Start of Block
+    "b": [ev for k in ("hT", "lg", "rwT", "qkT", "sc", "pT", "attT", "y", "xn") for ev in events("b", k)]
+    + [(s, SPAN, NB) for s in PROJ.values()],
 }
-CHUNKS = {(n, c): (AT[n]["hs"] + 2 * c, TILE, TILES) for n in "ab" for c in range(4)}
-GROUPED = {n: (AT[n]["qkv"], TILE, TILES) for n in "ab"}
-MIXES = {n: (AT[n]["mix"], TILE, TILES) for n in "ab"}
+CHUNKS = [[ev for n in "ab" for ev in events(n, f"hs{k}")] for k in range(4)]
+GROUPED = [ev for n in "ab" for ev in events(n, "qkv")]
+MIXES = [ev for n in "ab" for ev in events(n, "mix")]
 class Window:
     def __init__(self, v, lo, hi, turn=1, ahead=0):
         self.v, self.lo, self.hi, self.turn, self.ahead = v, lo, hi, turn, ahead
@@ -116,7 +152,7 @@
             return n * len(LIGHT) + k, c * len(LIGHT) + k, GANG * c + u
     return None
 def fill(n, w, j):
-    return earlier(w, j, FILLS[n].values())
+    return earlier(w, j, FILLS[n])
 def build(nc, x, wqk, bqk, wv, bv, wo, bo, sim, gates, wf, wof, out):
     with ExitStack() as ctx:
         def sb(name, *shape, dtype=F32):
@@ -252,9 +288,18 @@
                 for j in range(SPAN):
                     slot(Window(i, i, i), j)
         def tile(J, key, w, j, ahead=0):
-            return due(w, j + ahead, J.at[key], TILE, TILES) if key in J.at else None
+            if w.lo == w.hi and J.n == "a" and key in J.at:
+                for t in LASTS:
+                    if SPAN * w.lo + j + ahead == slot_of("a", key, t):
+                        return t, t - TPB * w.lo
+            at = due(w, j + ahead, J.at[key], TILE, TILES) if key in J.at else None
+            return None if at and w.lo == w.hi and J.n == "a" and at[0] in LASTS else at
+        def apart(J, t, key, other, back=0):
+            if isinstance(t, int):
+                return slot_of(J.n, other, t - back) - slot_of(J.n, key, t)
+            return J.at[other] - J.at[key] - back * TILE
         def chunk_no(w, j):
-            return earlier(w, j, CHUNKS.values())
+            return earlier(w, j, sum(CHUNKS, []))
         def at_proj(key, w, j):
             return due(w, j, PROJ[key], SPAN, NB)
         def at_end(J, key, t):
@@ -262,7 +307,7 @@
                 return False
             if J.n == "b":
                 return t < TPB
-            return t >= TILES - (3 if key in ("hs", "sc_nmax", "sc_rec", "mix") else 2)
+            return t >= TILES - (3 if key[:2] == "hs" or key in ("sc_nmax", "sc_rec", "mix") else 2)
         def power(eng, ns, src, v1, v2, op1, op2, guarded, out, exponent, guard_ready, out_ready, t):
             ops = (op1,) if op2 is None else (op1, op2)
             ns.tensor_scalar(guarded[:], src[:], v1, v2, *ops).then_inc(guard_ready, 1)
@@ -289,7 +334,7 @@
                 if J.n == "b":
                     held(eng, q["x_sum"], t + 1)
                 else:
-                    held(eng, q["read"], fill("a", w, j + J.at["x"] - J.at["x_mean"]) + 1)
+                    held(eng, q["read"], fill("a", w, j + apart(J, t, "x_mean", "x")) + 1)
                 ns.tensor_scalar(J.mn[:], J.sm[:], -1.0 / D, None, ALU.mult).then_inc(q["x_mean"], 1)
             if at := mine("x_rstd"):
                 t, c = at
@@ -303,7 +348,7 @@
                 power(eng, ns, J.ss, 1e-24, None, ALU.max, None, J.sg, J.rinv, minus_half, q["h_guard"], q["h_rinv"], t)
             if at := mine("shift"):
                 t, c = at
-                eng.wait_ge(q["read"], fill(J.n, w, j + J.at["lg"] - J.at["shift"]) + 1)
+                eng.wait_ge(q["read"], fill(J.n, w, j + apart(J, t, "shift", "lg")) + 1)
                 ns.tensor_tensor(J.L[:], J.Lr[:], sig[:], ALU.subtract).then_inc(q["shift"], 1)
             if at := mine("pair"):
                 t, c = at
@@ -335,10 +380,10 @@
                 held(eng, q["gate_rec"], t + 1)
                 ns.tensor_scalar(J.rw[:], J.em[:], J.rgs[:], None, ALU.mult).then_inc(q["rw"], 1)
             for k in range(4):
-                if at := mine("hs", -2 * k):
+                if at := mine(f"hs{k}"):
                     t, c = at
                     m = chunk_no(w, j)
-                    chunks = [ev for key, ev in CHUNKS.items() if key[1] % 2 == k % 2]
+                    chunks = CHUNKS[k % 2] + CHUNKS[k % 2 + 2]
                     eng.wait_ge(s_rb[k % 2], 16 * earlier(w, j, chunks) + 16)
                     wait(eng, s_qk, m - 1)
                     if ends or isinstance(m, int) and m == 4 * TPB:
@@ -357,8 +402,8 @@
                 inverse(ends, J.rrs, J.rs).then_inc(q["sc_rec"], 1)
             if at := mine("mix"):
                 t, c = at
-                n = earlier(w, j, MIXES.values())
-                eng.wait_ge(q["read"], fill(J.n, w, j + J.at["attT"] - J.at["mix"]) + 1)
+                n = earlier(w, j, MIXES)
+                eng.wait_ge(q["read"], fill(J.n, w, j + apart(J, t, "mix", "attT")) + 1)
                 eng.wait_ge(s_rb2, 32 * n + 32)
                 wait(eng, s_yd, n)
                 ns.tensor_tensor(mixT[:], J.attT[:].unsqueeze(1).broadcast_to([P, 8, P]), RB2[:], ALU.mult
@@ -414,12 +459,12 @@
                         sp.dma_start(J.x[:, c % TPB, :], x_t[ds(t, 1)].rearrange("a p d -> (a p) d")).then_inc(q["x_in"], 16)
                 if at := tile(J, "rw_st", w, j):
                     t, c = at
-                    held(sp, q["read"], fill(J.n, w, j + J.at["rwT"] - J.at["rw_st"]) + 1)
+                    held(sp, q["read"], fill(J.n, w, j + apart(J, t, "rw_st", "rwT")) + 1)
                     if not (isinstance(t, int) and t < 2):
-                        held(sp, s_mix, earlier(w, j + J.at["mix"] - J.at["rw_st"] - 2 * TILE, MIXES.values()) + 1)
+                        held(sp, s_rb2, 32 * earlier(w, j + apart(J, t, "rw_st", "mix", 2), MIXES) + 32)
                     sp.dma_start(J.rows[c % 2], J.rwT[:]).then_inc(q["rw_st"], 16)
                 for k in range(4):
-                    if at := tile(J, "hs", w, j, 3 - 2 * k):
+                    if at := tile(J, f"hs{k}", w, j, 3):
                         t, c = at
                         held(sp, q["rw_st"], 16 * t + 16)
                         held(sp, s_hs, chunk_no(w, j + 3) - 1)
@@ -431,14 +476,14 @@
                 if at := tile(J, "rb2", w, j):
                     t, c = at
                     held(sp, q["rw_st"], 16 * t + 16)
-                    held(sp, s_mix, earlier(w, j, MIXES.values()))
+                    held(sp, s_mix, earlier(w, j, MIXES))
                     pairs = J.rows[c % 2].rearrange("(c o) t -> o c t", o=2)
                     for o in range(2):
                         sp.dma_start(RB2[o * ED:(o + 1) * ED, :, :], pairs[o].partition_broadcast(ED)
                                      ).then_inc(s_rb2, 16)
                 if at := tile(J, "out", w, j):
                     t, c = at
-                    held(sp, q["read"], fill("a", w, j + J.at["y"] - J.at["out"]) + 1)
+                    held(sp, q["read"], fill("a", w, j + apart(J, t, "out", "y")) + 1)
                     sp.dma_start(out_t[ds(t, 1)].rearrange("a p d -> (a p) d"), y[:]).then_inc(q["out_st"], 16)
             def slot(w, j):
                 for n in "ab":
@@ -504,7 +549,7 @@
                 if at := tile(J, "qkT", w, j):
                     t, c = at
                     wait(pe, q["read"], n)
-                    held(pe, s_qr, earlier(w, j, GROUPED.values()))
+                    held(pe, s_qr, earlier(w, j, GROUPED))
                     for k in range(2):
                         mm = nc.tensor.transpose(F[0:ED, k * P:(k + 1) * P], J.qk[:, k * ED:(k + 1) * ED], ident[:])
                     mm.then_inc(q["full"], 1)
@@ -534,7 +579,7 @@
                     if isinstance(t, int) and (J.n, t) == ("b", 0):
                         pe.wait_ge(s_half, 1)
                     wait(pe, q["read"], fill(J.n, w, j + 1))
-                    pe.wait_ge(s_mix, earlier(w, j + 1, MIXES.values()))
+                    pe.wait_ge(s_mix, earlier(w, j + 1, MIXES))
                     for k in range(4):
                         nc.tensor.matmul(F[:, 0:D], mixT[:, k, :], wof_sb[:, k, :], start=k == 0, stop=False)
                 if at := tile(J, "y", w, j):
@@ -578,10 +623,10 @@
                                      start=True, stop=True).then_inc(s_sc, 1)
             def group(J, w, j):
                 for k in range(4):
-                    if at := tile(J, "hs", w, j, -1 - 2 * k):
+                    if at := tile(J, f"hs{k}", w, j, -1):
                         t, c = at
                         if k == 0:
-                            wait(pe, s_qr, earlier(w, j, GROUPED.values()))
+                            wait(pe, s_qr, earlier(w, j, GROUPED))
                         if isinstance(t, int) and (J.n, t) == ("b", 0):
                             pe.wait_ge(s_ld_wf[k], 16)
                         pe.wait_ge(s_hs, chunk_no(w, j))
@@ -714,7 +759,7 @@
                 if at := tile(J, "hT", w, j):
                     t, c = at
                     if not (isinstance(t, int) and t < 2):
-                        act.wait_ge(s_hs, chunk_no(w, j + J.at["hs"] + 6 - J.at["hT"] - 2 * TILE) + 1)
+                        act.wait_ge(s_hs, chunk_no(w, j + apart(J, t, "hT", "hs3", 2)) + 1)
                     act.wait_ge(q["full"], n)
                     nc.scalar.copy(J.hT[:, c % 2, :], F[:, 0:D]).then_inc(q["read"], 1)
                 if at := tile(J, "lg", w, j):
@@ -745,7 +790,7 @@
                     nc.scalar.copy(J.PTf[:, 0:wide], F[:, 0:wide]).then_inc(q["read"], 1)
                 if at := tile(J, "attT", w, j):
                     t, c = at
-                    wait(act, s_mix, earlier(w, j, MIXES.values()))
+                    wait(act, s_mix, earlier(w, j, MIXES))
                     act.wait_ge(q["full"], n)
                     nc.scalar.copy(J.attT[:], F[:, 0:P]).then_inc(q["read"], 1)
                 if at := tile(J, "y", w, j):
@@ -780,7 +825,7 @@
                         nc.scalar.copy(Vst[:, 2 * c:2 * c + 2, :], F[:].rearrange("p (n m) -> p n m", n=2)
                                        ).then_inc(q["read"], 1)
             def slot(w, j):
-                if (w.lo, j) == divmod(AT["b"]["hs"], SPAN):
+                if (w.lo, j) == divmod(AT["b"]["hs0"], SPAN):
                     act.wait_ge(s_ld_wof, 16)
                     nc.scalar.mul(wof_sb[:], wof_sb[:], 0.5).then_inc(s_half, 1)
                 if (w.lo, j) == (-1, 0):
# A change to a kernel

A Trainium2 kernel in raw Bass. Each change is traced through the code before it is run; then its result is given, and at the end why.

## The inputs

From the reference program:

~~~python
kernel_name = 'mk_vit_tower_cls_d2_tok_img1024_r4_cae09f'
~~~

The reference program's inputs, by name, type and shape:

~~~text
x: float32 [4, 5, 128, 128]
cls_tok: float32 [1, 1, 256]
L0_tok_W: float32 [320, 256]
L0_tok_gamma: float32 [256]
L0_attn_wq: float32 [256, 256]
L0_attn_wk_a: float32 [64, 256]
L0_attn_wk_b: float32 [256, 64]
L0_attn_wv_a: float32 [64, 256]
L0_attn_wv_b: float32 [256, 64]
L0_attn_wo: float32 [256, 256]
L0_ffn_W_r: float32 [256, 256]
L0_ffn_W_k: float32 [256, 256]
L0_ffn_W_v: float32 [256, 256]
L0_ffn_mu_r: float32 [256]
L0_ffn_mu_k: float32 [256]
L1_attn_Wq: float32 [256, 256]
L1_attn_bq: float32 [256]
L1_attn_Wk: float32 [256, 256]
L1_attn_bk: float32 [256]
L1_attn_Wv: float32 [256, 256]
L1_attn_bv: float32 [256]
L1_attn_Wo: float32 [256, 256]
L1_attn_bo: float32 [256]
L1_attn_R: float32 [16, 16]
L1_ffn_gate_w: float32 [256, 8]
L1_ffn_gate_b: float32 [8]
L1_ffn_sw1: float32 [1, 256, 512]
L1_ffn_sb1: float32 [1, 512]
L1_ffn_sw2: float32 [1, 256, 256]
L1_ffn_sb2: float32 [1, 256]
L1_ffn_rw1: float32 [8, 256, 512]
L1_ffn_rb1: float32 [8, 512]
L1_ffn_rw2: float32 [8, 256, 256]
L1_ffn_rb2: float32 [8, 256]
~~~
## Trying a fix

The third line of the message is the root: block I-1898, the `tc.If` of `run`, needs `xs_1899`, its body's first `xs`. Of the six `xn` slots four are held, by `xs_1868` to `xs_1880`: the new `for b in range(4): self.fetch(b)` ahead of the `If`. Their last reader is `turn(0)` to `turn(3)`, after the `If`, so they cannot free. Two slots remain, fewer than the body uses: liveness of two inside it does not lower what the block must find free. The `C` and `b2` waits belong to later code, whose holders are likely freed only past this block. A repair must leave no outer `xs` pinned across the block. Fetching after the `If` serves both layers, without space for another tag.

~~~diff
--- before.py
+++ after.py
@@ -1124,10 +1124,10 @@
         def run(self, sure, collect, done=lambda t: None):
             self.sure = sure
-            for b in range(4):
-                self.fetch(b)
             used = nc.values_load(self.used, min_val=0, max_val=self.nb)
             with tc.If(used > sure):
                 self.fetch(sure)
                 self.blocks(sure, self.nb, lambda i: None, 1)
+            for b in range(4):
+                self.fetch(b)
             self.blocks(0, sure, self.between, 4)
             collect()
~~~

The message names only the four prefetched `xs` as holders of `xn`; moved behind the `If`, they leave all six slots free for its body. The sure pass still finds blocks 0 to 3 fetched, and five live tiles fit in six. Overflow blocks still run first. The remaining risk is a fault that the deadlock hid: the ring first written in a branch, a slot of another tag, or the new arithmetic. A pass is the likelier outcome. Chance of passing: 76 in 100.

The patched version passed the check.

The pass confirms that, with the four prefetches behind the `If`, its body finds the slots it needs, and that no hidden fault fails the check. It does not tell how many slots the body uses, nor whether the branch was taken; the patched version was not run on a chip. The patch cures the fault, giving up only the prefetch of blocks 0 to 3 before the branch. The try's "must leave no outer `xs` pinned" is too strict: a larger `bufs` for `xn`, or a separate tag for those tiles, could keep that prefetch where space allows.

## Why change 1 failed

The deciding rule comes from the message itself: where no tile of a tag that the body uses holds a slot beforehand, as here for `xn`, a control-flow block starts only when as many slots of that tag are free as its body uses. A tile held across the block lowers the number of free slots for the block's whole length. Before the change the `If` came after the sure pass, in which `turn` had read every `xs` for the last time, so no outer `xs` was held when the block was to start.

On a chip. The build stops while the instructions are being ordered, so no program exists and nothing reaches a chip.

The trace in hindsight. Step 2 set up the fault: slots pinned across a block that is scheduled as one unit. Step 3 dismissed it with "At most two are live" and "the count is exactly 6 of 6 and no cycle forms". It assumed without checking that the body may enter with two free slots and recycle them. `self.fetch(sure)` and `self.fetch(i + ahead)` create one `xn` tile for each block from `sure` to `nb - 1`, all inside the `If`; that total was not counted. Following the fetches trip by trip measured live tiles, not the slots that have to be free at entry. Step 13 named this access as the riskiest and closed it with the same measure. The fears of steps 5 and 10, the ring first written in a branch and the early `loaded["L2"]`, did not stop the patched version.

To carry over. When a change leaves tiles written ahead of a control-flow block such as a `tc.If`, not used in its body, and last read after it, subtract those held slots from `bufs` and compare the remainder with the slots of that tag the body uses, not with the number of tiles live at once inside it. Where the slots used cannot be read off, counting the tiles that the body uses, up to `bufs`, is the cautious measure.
End of Block
→ Required action:
In the listing above, find the line with "-504,7 +549,7 @@" and the line with "held(pe, s_qr, earlier(w, j, GROUPED.values()))"; output exactly those lines and all lines between them.

→ Exercise result:
@@ -504,7 +549,7 @@
                 if at := tile(J, "qkT", w, j):
                     t, c = at
                     wait(pe, q["read"], n)
-                    held(pe, s_qr, earlier(w, j, GROUPED.values()))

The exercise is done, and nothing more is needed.